## TRY IT:
In the records below, find the line with "mild in both."; retype that line and all the following lines through the end, exactly, and add nothing.

## DATASET EXTRACT:

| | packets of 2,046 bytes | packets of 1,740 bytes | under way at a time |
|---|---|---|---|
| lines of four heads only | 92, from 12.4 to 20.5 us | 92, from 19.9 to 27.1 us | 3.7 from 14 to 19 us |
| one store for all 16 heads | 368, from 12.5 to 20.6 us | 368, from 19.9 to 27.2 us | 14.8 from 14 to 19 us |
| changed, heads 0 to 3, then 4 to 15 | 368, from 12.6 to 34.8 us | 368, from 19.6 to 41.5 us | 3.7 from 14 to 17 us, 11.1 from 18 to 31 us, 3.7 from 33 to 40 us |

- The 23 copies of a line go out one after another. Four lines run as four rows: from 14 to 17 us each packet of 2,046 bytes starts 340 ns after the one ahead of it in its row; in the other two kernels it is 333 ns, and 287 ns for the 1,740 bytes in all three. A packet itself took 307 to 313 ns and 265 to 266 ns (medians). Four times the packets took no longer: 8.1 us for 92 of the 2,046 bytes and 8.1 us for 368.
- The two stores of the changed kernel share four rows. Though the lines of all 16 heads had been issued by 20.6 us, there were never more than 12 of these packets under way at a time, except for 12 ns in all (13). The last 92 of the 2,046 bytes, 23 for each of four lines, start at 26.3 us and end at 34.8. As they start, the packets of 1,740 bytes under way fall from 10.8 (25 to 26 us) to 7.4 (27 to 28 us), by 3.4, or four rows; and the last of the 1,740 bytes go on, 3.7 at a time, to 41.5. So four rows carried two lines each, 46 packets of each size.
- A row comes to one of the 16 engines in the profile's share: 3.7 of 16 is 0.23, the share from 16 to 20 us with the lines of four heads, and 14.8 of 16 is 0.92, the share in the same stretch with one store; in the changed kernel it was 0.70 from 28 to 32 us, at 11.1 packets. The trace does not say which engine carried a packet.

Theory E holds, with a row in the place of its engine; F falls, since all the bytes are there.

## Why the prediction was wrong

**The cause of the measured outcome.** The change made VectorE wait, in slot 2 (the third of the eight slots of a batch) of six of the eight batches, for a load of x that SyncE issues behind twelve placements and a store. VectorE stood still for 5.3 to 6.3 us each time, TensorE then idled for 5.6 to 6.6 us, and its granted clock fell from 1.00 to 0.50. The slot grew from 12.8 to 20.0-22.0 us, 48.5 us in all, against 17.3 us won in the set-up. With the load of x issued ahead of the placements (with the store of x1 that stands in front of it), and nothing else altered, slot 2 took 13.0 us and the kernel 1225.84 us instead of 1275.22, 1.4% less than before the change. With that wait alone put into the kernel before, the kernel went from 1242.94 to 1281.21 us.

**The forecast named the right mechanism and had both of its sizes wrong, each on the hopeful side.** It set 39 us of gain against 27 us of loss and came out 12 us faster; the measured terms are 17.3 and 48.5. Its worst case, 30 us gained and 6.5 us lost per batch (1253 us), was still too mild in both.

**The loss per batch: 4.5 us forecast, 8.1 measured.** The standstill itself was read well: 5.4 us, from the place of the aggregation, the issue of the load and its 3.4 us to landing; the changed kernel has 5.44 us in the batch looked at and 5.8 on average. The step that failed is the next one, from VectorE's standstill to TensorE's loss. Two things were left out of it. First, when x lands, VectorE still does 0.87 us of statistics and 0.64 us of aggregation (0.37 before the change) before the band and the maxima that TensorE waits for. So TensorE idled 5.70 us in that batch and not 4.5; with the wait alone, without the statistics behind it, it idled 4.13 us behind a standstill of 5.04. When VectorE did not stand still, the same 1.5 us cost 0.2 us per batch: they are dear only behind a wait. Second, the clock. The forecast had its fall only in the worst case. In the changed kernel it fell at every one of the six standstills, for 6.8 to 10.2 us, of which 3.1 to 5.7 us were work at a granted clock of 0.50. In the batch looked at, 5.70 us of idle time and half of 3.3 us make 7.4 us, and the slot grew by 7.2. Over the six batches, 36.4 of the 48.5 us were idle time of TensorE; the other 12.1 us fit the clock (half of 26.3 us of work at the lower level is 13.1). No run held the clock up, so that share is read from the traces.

## RESULT FOR THIS EXERCISE:
**The forecast named the right mechanism and had both of its sizes wrong, each on the hopeful side.** It set 39 us of gain against 27 us of loss and came out 12 us faster; the measured terms are 17.3 and 48.5. Its worst case, 30 us gained and 6.5 us lost per batch (1253 us), was still too mild in both.

**The loss per batch: 4.5 us forecast, 8.1 measured.** The standstill itself was read well: 5.4 us, from the place of the aggregation, the issue of the load and its 3.4 us to landing; the changed kernel has 5.44 us in the batch looked at and 5.8 on average. The step that failed is the next one, from VectorE's standstill to TensorE's loss. Two things were left out of it. First, when x lands, VectorE still does 0.87 us of statistics and 0.64 us of aggregation (0.37 before the change) before the band and the maxima that TensorE waits for. So TensorE idled 5.70 us in that batch and not 4.5; with the wait alone, without the statistics behind it, it idled 4.13 us behind a standstill of 5.04. When VectorE did not stand still, the same 1.5 us cost 0.2 us per batch: they are dear only behind a wait. Second, the clock. The forecast had its fall only in the worst case. In the changed kernel it fell at every one of the six standstills, for 6.8 to 10.2 us, of which 3.1 to 5.7 us were work at a granted clock of 0.50. In the batch looked at, 5.70 us of idle time and half of 3.3 us make 7.4 us, and the slot grew by 7.2. Over the six batches, 36.4 of the 48.5 us were idle time of TensorE; the other 12.1 us fit the clock (half of 26.3 us of work at the lower level is 13.1). No run held the clock up, so that share is read from the traces.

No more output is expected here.